Ukyo glieli strappò di mano, emettendo squittii di contentezza.

“Aaaah, che meraviglia! Ha visto che alla fine avevo ragione io e i biglietti li aveva?” sorrise sorniona al povero negoziante, che intanto ringraziava tutti i Kami per quel colpo di fortuna. Soprattutto, ringraziava il fatto che di lì a poco quella signorina l’avrebbe finalmente lasciato in pace.

“Sei contenta ora, bimba Ukyo?” si avvicinò Ryoga al bancone, che teneva in mano un cd di musica occidentale - per l’esattezza, Disintegration dei Cure; Ranma invece aveva fatto razzia di cd heavy metal, che aveva scoperto essere ottimi per i suoi allenamenti. Il signor Tendo la pensava un po’ diversamente, definendolo “rumore”... ma aveva deciso di soprassedere dopo che il ragazzo, così estasiato dai suoi allenamenti a tempo di musica, aveva accettato con piacere di cominciare a dare lezioni pomeridiane al dojo.

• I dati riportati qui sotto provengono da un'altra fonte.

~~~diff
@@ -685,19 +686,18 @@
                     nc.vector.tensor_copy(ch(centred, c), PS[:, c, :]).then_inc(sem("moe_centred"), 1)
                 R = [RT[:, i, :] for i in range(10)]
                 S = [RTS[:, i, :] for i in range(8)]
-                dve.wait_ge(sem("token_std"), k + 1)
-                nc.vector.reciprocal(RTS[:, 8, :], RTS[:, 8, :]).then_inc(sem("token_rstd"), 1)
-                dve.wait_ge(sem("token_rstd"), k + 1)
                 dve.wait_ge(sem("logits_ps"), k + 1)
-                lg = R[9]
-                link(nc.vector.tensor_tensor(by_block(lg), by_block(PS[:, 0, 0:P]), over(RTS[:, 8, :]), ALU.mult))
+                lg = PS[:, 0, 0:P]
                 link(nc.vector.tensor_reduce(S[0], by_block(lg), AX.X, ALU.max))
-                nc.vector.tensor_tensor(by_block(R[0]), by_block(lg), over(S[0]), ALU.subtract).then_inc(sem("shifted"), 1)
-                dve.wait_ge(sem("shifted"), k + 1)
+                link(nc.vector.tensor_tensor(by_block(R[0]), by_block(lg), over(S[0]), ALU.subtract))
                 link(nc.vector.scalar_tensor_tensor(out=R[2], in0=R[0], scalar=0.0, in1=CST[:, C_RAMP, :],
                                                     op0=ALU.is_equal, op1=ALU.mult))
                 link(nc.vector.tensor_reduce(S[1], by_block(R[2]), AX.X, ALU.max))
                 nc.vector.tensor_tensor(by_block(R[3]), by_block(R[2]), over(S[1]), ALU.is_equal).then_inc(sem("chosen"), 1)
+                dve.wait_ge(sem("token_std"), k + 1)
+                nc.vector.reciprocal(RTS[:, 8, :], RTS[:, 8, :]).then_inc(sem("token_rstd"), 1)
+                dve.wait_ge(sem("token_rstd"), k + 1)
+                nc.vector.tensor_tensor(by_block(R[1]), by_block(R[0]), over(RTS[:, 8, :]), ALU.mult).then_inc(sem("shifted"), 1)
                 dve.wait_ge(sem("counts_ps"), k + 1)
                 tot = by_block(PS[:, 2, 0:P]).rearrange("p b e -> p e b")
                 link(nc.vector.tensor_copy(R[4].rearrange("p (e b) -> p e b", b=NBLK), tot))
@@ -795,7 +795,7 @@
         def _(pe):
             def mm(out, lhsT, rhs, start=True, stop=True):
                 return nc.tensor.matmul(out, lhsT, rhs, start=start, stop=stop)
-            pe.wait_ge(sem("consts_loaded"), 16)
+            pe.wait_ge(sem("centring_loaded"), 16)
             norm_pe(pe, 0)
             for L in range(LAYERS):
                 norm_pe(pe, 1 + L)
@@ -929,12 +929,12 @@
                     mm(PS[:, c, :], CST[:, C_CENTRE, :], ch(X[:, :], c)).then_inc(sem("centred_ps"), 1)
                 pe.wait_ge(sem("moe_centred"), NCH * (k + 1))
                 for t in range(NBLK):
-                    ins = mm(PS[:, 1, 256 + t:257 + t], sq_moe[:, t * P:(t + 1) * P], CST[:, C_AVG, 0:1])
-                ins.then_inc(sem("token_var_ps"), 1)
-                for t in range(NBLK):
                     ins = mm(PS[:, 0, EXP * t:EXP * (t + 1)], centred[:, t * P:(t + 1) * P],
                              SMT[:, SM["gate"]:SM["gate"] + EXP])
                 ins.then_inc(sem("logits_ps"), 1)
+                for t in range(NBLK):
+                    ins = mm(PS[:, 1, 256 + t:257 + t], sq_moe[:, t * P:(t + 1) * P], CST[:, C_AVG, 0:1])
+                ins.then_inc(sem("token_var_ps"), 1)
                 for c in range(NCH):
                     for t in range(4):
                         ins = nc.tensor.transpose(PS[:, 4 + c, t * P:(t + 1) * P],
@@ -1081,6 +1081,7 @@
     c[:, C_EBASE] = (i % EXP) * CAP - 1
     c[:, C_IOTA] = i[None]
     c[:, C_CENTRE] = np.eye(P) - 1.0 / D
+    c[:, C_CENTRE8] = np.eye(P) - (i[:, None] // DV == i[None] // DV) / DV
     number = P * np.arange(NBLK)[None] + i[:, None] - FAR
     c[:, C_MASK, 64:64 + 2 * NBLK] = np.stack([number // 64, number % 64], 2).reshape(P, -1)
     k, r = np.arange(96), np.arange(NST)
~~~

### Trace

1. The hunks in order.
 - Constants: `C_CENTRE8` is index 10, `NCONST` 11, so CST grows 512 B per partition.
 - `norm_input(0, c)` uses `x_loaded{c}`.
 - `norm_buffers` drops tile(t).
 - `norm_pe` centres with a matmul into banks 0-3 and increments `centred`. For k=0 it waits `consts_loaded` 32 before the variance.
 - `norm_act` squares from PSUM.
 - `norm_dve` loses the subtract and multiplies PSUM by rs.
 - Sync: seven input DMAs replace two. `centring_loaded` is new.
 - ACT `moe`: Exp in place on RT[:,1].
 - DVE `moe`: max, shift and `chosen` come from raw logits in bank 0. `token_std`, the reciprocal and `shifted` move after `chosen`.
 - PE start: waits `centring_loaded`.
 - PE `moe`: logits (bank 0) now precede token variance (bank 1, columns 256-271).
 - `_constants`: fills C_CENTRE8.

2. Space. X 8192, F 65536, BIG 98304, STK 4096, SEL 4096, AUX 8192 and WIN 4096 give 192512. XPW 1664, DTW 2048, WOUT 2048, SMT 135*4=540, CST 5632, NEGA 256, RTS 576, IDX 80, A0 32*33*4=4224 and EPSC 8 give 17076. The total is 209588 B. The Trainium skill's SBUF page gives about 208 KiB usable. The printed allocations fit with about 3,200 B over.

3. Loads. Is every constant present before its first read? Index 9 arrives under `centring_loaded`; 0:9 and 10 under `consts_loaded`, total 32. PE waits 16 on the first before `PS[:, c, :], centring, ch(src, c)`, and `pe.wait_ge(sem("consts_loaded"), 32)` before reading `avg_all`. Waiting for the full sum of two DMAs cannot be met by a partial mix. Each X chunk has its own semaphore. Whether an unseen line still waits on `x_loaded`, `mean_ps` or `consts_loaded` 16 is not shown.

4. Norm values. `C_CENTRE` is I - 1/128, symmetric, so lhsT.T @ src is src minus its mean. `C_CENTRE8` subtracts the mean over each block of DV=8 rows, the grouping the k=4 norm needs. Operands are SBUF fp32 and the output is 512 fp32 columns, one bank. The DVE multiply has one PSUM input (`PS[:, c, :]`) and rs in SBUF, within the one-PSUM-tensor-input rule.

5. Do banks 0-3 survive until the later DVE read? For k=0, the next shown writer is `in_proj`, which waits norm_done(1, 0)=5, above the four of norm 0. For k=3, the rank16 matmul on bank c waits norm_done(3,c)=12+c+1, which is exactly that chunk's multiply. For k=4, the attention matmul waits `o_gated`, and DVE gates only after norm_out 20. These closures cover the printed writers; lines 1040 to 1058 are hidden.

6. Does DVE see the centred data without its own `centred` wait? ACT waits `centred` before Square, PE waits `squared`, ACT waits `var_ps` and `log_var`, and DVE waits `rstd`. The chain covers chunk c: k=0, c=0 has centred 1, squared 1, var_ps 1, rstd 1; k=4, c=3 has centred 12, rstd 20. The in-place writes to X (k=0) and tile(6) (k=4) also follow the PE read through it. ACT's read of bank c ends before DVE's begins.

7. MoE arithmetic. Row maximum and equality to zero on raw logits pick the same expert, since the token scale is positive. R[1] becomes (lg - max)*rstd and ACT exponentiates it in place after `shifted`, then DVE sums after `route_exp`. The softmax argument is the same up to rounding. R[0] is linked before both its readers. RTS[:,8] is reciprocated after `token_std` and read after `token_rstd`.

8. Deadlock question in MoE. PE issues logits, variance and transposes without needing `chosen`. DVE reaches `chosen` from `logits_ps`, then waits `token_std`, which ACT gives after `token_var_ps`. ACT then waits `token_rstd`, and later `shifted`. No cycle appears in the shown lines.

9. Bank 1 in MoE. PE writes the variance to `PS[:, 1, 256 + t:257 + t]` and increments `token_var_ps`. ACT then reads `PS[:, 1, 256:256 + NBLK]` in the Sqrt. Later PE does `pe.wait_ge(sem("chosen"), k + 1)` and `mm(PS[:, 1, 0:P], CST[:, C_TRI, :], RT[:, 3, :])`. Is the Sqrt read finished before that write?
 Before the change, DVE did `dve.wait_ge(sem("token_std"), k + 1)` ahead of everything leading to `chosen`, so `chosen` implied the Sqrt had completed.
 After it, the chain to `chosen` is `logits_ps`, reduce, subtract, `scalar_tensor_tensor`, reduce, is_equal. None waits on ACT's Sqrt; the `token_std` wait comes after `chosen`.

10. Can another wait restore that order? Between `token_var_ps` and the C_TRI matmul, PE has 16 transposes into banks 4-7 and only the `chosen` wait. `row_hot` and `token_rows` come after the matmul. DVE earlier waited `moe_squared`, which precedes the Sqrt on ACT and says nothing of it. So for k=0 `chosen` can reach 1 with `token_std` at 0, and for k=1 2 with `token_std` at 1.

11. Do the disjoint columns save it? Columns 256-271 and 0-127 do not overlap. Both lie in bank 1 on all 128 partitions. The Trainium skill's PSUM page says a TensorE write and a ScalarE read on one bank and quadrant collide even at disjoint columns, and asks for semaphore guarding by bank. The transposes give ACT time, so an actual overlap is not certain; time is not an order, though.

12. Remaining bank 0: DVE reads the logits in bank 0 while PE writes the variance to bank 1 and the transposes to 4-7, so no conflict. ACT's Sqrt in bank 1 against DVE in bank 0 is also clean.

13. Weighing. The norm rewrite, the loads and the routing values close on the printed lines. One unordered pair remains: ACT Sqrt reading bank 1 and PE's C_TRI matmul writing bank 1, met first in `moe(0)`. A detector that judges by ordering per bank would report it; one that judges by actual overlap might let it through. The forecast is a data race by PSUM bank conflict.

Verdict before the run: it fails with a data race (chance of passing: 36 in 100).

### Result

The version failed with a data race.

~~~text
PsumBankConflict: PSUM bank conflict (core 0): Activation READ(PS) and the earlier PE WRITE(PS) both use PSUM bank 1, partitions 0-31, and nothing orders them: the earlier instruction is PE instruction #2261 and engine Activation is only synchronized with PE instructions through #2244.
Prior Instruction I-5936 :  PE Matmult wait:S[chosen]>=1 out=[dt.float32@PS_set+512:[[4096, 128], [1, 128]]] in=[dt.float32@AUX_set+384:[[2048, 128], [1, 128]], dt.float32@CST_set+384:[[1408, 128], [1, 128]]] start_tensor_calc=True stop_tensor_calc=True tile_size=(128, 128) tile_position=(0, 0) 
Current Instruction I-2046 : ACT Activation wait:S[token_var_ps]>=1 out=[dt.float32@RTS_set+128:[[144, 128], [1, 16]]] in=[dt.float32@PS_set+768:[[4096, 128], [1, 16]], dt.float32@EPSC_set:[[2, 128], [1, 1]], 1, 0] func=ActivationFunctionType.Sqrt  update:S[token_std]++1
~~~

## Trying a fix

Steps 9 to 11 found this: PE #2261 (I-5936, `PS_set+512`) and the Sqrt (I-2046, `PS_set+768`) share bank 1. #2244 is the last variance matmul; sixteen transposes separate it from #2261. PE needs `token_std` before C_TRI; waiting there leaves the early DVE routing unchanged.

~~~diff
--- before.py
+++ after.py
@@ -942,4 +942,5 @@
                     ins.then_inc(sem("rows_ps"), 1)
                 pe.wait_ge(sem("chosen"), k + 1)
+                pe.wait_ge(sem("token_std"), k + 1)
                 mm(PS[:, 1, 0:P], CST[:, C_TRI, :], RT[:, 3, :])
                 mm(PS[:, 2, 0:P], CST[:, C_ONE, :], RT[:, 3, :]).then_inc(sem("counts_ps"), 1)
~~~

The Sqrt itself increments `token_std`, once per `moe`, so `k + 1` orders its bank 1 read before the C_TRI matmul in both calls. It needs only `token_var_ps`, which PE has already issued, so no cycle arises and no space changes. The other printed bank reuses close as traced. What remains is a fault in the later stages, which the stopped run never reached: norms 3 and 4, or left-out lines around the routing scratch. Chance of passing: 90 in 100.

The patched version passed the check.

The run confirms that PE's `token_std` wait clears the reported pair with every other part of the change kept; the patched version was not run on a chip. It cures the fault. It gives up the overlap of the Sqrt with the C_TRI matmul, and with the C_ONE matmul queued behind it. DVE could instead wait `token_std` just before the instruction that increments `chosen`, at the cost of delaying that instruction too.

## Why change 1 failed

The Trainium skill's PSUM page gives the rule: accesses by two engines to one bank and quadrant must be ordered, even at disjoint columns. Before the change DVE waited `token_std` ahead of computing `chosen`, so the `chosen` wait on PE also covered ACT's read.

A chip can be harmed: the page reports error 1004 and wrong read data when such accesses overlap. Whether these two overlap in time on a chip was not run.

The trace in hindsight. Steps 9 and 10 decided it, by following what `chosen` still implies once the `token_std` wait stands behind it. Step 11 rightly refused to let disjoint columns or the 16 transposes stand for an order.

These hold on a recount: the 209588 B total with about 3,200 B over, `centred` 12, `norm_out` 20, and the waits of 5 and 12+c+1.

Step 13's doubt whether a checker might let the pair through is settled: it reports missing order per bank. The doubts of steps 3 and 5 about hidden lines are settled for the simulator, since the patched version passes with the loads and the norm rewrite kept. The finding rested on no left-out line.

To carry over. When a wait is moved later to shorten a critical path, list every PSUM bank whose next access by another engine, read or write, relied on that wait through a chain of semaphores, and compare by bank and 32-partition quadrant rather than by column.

“Sono molto contenta” annuì Ukyo, sorridendo “soprattutto perché paghi tu mio caro. Anzi, a che ci sono prenderei quel singolo di Meiko Kaji che manca alla mia collezione!”
"Co-come pago io? Ma non ho uno yen in tasca!" pigolò Ryoga, naturalmente non contento della novità.
"Io ti fornisco vitto e alloggio nel mio ristorante. Mi sembra corretto da parte tua sdebitarti in qualche modo".
"Ukyo, ma sul serio... sono povero in canna. Non me lo posso permettere".
"E va bene. Vorrà dire che mi ripagherai in un altro modo".
"Che modo?".
"Non è appropriato parlarne in pubblico. Diciamo che è una cosa..." disse avvicinandosi all'orecchio del ragazzo, che già stava arrossendo violentemente "... riservata a una camera da letto".
Ryoga cadde come un sacco vuoto fra le braccia di Ranma, che in uno strano impeto di genialità si era messo appositamente dietro di lui perché prevedeva un'evoluzione del genere.
"Ukyo! Sei veramente tremenda. Cosa gli hai detto a 'sto poveretto?".
"Chi? Io? Niente. Firulì firulà".
"Prima o poi gli farai venire un infarto".
"Maffigurati. Il solito esagerato" concluse con un occhiolino. Poi si rivolse verso il negoziante, che aveva assistito alla scena con la bocca spalancata chiedendosi perché certa gente gli era finita in negozio.
"Prendo il singolo di Meiko Kaji e Disintegration per il mio... amico".
"S-S-S-Sì, o-ok".
"Oh, e non dimentichiamoci i biglietti" aggiunse voluttuosa mentre li strofinava sulla faccia dello svenuto Hibiki.
Che bello, che bello. Finalmente vedrò dal vivo la Divina.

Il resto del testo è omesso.